Last year came the not so surprising news that famed photography equipment producer Eastman Kodak was filing for bankruptcy. Times have changed, and the need for physical film is not there anymore. Kodak simply became a relic of an older generation -- but that didn't mean the company's debts would just go away, nor did it mean that Kodak couldn't generate some revenue.
Kodak filed for Chapter 11 bankruptcy in January 2012 and a recent report indicates the company is close to completing its bankruptcy obligations. Kodak has been busy since filing for bankruptcy, selling off two major portions of the company (both the digital camera side and the inkjet printer side of the company) to the United Kingdom pension plan. If approved, Kodak would then go through the conclusion phase of their Chapter 11 filing, as the court and Kodak's creditors approve the entire plan.

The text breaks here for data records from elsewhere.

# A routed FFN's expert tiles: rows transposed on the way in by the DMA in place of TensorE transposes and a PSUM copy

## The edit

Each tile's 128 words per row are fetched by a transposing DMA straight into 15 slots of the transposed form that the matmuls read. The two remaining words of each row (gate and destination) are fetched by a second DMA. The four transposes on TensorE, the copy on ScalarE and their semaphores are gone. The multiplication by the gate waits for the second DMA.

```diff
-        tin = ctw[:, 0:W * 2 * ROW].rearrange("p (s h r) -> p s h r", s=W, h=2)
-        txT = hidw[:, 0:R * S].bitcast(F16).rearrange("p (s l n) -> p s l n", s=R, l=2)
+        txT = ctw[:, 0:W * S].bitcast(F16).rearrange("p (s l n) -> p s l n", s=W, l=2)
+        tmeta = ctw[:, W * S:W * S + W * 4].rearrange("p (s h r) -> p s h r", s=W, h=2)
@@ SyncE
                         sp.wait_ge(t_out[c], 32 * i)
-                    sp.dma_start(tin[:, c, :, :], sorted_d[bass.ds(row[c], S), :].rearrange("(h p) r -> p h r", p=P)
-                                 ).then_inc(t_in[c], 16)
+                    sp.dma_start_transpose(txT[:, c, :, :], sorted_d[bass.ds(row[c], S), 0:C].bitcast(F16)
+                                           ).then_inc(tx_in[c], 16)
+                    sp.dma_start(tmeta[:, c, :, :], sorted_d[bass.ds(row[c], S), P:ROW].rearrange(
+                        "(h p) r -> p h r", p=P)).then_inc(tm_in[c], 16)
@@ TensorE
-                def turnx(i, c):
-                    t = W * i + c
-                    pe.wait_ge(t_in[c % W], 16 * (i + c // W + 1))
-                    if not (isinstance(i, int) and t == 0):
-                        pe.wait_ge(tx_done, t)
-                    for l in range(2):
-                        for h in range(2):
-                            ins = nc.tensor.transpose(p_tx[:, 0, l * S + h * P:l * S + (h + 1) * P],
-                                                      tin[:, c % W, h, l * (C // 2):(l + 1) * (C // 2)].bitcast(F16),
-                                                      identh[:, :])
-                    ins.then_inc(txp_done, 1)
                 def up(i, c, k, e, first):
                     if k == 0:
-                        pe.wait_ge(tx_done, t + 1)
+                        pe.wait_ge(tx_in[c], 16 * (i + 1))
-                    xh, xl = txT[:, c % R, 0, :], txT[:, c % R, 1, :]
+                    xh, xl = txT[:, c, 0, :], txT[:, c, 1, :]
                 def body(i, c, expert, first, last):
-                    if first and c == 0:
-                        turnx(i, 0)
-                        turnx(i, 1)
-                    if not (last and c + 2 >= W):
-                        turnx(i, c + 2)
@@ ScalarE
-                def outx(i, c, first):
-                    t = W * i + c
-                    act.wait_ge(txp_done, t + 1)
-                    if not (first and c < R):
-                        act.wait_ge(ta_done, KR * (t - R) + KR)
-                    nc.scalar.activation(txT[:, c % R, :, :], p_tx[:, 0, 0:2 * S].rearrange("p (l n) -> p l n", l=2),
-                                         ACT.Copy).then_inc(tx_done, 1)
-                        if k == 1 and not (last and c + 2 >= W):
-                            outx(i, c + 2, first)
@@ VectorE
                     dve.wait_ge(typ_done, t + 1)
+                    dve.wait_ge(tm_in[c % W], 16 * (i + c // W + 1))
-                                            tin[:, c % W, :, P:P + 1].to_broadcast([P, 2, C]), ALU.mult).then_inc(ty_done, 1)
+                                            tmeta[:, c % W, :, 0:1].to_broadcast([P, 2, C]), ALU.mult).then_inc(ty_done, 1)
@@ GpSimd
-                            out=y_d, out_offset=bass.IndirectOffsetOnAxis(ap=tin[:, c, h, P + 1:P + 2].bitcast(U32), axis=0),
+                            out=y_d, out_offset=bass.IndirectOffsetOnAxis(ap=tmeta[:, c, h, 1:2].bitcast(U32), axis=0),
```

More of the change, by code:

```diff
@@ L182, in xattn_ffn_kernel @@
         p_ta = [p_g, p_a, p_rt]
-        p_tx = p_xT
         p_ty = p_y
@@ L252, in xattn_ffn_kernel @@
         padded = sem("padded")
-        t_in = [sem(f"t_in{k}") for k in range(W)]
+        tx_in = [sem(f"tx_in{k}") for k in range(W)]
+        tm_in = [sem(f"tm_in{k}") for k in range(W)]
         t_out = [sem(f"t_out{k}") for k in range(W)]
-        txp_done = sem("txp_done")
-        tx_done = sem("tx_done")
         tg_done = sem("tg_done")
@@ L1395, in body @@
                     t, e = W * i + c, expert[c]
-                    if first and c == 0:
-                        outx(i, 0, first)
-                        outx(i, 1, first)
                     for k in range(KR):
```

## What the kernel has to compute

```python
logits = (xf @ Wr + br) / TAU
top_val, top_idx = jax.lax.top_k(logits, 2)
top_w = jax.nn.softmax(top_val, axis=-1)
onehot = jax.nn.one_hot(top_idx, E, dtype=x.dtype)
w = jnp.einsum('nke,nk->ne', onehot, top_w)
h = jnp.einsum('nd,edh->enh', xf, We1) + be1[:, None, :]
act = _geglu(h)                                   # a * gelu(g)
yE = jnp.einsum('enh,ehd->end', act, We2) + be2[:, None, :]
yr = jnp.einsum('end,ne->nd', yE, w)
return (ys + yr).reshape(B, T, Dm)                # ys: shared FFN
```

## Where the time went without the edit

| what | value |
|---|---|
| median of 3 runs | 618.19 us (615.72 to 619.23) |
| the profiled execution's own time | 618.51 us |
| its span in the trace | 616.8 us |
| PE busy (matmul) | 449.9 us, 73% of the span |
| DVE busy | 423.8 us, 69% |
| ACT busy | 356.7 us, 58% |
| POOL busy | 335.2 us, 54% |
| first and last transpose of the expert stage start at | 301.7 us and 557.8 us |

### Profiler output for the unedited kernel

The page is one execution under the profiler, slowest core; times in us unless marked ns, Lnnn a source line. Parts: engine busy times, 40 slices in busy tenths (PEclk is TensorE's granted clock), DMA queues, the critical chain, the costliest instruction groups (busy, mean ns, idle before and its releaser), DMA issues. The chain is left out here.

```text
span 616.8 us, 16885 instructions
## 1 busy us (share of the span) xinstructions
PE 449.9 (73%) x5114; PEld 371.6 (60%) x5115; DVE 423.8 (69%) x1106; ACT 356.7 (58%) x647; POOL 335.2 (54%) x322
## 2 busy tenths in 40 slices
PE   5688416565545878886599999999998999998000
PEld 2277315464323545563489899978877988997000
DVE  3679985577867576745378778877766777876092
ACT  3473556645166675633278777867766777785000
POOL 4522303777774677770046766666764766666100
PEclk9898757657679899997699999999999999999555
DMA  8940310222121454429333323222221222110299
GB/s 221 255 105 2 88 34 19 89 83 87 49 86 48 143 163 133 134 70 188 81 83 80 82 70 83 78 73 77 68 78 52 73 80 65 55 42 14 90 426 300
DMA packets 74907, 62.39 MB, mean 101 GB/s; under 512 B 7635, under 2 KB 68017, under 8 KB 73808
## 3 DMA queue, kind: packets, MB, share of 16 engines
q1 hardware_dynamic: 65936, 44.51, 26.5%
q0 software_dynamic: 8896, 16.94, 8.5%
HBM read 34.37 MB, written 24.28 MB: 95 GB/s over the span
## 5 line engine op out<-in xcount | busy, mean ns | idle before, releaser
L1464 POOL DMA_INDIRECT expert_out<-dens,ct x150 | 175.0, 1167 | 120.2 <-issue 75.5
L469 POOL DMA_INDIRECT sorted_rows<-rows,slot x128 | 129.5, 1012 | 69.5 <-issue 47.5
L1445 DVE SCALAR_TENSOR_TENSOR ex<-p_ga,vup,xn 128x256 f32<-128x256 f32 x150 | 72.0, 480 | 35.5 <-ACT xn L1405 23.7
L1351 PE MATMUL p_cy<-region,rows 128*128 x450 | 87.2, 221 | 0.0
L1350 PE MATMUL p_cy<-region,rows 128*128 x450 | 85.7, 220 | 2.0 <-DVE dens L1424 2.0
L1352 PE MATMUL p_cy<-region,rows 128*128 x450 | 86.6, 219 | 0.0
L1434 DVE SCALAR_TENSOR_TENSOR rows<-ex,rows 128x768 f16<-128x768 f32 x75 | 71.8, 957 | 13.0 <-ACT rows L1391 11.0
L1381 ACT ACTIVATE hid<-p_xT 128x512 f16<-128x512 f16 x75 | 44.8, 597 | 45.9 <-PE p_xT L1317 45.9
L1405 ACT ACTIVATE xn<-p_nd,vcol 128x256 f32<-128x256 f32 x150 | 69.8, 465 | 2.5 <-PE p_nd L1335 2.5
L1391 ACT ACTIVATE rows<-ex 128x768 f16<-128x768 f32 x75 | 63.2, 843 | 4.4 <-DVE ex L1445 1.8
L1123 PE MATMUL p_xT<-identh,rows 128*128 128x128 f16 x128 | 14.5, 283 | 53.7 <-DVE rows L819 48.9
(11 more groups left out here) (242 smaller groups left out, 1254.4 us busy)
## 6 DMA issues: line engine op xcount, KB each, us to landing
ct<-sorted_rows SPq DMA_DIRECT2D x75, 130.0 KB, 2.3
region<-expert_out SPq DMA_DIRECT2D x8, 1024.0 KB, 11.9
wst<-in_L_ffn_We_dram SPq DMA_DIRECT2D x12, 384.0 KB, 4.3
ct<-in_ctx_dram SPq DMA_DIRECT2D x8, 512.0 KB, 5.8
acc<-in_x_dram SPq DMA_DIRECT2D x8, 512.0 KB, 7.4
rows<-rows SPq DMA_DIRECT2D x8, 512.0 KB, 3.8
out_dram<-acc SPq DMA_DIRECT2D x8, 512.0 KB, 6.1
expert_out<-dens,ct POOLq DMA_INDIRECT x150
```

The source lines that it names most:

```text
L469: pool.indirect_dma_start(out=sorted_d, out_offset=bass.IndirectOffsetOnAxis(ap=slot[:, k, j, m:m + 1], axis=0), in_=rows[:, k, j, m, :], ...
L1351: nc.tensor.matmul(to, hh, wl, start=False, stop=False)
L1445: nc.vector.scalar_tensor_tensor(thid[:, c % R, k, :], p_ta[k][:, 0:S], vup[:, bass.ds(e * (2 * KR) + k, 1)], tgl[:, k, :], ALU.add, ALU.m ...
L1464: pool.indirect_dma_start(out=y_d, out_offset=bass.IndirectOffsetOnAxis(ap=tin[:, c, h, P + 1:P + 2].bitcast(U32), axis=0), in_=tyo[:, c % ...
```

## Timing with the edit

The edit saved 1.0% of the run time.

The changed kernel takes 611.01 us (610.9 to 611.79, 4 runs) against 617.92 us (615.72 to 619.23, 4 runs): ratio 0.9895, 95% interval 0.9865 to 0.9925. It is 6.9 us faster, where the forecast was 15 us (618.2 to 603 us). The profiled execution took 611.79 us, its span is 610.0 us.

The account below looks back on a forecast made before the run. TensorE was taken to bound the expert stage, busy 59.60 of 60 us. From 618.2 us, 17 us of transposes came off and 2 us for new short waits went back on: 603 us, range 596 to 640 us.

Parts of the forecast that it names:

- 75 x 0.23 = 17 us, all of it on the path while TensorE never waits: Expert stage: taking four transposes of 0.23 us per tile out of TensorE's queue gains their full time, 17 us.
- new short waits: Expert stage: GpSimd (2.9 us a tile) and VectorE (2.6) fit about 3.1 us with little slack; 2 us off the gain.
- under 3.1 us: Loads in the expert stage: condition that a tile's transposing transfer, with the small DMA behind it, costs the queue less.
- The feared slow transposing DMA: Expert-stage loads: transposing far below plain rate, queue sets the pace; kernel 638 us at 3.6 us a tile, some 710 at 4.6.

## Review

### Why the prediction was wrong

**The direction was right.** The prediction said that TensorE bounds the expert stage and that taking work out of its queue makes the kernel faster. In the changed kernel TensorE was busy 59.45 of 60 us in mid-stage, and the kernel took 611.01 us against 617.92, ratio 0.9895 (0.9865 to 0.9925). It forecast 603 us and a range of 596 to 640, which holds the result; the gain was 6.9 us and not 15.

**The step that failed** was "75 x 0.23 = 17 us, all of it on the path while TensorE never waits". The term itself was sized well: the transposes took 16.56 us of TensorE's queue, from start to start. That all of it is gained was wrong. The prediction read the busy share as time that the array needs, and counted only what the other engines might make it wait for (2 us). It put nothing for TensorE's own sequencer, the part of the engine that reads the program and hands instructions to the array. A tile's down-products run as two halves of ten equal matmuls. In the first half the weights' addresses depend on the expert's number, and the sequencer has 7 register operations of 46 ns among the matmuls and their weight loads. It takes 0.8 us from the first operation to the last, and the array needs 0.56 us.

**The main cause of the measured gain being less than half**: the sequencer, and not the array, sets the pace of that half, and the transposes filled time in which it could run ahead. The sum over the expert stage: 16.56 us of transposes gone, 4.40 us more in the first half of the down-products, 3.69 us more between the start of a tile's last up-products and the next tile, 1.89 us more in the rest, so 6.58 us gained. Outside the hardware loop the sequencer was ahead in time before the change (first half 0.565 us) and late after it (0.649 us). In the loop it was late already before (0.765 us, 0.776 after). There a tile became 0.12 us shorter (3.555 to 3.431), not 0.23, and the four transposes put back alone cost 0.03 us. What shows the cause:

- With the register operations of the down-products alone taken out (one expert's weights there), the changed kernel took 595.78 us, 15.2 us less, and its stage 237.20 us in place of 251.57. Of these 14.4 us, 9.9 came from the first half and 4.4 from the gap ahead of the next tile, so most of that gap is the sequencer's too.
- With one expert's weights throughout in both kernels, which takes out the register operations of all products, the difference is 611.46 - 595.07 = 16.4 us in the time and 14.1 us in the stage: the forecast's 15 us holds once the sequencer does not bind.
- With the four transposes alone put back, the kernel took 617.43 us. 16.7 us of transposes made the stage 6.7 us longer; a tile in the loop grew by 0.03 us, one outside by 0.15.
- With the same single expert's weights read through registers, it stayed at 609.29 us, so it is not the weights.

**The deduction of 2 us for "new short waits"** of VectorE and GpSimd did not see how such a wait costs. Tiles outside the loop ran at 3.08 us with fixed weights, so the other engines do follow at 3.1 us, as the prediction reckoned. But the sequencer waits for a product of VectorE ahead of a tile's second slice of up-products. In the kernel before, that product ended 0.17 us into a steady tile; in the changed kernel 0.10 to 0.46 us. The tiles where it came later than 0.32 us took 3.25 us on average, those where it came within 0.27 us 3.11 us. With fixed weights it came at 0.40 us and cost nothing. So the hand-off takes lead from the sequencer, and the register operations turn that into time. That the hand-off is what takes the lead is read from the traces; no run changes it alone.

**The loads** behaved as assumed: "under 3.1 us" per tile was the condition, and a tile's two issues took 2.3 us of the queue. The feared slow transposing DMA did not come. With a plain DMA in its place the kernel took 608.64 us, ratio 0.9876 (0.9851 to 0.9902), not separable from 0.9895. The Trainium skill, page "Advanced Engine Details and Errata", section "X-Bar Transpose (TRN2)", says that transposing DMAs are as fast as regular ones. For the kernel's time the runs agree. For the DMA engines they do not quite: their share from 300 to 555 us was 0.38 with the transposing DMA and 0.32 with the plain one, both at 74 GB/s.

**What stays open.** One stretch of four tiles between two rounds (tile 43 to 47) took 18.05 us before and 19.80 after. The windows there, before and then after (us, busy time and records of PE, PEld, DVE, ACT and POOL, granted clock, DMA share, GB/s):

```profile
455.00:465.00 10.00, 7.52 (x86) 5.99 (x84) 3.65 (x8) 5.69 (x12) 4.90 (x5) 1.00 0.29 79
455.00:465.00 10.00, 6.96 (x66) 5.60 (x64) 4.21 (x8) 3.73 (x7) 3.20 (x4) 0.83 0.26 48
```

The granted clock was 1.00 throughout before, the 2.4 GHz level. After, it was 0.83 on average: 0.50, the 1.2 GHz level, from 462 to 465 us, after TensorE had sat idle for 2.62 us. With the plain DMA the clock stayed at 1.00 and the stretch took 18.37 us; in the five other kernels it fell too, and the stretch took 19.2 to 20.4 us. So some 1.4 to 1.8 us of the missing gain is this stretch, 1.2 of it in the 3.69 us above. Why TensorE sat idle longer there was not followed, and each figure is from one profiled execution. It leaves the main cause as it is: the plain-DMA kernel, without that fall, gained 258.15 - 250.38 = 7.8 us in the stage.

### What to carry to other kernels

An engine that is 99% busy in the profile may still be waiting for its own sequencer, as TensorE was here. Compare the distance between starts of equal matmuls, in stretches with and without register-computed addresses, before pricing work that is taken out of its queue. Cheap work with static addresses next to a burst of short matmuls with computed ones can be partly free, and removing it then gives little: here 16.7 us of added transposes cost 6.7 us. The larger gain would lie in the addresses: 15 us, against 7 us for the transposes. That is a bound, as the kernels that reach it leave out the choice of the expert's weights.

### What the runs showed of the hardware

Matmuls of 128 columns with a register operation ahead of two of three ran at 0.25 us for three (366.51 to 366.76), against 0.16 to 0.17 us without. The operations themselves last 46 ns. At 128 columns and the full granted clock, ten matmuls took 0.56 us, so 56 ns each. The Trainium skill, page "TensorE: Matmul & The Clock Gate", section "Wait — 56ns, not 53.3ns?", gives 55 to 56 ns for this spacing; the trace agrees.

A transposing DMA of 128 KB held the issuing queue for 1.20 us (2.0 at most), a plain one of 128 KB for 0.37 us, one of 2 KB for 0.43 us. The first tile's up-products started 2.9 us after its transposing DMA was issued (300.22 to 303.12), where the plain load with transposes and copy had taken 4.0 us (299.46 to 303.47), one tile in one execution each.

There are two important things to take away from this, and the first is that just because a business goes into bankruptcy, it does not mean the company is dead. Kodak has made some significant revisions to its structure, and it appears they intend to keep operating after the bankruptcy. Businesses that seek bankruptcy protection are able to change their company (in many cases for the better).
The other aspect here is that a Chapter 11 filing gives a business some time and breathing room. Having creditors constantly harass the company makes it difficult for the leadership to reach the appropriate decision. Filing for bankruptcy slows things down. It temporarily stops the creditors; allows the company to make some financial decisions to address their debt; and, ultimately, it can be used as a way to sell parts (or all) of the company.